== Material for this exercise ==
====================

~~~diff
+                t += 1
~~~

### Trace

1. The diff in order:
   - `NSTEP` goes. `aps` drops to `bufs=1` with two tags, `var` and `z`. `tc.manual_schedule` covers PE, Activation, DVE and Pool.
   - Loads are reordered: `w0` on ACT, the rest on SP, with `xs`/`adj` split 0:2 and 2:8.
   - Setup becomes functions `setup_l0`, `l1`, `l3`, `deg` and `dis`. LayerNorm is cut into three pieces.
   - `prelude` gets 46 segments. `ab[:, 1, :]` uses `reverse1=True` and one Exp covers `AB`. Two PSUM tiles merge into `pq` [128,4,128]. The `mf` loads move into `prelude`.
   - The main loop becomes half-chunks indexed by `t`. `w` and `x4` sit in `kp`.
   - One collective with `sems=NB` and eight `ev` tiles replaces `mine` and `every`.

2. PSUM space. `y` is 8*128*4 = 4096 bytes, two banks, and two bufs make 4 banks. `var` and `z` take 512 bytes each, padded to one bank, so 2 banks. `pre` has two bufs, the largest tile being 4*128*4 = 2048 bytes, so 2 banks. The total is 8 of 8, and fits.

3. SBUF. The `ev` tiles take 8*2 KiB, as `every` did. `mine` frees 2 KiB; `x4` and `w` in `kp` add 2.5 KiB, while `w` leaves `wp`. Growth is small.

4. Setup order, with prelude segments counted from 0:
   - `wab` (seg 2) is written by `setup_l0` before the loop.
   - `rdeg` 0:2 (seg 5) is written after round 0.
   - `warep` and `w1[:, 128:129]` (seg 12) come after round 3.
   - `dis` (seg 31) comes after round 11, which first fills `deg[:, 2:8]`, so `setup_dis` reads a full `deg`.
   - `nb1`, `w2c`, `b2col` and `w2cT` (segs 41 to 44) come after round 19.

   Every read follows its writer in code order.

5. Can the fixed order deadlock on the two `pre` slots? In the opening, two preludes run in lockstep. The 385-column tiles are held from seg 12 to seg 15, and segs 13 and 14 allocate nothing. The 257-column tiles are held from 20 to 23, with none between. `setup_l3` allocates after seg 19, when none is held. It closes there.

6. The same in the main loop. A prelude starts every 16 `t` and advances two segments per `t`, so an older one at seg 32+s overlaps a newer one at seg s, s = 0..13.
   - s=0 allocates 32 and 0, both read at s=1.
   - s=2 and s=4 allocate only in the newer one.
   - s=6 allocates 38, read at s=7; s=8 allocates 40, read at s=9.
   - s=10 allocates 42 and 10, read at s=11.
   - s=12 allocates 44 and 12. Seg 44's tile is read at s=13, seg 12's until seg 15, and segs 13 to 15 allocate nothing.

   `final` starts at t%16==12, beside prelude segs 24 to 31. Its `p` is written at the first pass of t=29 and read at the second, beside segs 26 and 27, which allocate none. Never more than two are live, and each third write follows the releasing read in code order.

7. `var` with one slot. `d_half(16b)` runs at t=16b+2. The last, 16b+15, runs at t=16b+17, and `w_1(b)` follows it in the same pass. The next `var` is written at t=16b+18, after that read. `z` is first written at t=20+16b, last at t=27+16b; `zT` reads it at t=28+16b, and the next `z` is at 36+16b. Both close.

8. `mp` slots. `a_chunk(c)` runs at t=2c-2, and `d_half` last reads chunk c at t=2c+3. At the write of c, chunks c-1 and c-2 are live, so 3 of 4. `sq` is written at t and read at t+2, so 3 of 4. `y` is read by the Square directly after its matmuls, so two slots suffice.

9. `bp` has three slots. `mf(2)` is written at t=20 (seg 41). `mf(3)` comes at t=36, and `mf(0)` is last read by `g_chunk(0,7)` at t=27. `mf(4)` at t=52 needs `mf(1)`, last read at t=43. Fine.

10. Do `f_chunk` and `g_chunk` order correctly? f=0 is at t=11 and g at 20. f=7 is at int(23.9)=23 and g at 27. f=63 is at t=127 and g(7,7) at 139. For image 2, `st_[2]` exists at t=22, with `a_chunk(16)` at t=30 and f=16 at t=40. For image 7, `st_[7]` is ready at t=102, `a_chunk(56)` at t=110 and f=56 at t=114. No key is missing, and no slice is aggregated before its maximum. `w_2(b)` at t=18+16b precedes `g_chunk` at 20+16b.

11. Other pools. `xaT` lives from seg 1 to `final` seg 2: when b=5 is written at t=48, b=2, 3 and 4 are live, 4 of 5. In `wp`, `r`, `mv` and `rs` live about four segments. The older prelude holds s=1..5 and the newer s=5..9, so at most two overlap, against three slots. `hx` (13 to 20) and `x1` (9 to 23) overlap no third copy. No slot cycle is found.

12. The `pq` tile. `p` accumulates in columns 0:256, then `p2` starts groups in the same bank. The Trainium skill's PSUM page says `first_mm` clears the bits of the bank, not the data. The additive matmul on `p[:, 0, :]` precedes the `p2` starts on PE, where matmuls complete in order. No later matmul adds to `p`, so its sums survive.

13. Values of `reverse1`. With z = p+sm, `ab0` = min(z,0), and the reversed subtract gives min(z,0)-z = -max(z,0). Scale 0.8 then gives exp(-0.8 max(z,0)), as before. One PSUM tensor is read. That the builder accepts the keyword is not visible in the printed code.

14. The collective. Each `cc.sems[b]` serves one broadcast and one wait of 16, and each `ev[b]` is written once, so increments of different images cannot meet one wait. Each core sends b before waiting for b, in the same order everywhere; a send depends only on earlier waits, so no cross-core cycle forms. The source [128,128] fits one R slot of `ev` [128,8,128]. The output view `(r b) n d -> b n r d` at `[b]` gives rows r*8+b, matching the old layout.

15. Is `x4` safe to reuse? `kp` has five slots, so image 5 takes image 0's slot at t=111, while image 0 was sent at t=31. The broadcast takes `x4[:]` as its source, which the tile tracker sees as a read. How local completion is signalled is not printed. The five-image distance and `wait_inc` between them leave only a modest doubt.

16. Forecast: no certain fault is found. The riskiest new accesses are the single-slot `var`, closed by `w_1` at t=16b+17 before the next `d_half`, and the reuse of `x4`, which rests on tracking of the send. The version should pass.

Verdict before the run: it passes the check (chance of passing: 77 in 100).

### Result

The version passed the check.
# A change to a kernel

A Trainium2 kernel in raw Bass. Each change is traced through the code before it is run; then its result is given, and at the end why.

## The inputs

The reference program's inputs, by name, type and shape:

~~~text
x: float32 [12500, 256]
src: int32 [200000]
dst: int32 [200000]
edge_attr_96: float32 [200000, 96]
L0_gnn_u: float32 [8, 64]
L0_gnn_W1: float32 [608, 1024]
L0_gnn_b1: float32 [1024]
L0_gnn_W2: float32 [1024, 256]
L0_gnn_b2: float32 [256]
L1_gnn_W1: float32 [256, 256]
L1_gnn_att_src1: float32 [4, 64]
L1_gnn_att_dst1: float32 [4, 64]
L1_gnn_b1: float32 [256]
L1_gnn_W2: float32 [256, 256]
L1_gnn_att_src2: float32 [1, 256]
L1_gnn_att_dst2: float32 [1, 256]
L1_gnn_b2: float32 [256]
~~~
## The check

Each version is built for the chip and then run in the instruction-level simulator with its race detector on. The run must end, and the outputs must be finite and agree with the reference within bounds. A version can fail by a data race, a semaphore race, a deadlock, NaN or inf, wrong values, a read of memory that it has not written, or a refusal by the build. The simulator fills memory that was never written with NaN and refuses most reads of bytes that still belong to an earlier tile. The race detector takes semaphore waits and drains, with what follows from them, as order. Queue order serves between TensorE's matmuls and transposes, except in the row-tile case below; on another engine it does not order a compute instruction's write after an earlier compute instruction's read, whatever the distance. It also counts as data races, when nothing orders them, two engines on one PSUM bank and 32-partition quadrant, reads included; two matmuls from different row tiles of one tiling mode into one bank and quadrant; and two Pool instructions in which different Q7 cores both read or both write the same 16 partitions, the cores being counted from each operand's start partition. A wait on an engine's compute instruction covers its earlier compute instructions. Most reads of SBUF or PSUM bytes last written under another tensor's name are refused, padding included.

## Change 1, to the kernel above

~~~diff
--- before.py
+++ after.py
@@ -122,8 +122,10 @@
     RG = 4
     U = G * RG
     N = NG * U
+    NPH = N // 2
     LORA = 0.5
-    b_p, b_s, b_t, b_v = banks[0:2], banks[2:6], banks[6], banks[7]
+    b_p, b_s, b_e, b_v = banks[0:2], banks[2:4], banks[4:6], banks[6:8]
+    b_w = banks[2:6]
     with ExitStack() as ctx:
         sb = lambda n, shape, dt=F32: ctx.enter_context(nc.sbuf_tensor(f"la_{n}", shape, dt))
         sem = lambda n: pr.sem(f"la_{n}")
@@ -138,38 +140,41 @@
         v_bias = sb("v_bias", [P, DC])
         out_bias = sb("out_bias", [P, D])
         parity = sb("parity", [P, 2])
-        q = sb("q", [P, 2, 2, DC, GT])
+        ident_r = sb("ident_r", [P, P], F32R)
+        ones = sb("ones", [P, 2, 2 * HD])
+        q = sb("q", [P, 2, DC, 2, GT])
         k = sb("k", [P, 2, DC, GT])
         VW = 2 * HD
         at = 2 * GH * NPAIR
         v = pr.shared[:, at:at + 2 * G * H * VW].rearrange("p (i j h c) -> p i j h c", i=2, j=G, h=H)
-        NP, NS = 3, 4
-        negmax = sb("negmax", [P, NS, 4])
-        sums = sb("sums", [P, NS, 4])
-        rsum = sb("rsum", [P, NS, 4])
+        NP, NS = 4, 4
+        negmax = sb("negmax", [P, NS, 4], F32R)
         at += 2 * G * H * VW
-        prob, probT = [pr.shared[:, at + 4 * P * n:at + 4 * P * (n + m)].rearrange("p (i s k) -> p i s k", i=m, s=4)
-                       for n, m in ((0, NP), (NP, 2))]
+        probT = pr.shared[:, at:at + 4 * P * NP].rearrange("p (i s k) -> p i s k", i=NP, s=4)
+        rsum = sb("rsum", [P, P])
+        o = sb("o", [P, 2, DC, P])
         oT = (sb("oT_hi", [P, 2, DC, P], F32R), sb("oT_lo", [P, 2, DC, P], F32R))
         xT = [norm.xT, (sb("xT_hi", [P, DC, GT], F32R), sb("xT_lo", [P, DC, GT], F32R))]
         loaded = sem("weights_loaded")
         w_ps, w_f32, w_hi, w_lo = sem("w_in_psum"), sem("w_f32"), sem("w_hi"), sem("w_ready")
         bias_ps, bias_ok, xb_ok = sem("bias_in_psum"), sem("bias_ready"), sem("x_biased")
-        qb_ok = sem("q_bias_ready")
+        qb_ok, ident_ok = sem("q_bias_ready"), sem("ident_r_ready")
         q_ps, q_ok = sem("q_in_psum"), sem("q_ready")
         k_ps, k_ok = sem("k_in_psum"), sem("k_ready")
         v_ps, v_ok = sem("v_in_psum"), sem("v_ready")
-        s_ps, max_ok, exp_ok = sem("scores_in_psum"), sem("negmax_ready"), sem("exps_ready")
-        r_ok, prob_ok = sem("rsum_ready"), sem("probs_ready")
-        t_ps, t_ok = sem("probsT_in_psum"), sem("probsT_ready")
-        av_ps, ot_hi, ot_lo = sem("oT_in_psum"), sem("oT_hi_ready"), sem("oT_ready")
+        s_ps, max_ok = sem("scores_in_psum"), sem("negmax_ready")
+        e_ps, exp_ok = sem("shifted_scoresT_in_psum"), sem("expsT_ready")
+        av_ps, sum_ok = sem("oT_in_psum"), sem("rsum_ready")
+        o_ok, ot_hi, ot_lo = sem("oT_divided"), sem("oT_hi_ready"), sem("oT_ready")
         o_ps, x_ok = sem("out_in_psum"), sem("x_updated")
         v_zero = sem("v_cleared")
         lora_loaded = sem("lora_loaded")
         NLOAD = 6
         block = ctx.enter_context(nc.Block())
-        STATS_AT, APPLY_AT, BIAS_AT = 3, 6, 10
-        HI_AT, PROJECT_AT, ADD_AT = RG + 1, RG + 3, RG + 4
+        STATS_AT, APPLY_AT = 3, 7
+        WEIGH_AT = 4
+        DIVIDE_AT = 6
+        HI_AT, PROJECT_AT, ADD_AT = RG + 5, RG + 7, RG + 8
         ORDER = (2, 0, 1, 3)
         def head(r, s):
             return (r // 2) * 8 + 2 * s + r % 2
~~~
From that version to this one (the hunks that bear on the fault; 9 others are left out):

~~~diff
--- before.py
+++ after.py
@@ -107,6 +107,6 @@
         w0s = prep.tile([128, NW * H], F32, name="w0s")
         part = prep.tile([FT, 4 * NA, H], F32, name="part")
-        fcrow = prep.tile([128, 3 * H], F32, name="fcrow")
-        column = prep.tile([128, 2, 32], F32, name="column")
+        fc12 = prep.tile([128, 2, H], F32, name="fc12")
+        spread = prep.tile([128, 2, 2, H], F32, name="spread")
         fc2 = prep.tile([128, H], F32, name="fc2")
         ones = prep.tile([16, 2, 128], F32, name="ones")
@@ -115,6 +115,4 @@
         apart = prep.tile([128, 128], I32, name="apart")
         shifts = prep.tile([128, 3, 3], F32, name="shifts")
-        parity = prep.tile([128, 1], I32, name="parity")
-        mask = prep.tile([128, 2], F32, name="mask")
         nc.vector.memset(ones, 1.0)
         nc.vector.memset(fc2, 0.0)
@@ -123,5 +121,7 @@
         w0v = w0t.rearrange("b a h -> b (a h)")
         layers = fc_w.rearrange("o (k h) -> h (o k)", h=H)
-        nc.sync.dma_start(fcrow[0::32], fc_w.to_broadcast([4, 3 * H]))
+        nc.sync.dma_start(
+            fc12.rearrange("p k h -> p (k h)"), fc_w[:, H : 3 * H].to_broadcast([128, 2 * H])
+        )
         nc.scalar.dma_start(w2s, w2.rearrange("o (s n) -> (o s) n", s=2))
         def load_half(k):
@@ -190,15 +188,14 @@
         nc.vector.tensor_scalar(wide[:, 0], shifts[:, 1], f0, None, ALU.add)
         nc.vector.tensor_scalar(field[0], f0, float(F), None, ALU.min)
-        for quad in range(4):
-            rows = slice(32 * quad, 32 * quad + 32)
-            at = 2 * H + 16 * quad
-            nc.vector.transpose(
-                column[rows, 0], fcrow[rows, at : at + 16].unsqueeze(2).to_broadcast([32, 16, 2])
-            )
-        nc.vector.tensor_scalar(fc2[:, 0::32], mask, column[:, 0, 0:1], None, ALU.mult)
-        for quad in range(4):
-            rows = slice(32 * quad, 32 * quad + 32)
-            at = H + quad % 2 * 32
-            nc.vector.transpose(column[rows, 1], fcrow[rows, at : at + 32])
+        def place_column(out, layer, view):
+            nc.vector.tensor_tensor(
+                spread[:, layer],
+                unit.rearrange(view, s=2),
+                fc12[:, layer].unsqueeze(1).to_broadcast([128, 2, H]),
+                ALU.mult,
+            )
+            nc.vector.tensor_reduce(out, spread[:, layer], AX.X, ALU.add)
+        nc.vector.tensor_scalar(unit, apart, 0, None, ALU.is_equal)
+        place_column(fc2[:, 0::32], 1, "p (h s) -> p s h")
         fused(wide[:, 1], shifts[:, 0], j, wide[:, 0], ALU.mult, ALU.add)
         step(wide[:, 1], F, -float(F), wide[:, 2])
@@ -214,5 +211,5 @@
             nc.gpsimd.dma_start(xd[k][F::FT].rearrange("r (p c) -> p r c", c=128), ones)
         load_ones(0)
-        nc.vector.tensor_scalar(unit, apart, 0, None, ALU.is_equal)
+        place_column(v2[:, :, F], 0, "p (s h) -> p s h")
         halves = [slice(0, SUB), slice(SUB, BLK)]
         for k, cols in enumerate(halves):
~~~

====================

== What to work on ==
Each line with "segments" in it must be identified and copied from the material.

== Result of the task ==
   - `prelude` gets 46 segments. `ab[:, 1, :]` uses `reverse1=True` and one Exp covers `AB`. Two PSUM tiles merge into `pq` [128,4,128]. The `mf` loads move into `prelude`.
4. Setup order, with prelude segments counted from 0:
6. The same in the main loop. A prelude starts every 16 `t` and advances two segments per `t`, so an older one at seg 32+s overlaps a newer one at seg s, s = 0..13.
11. Other pools. `xaT` lives from seg 1 to `final` seg 2: when b=5 is written at t=48, b=2, 3 and 4 are live, 4 of 5. In `wp`, `r`, `mv` and `rs` live about four segments. The older prelude holds s=1..5 and the newer s=5..9, so at most two overlap, against three slots. `hx` (13 to 20) and `x1` (9 to 23) overlap no third copy. No slot cycle is found.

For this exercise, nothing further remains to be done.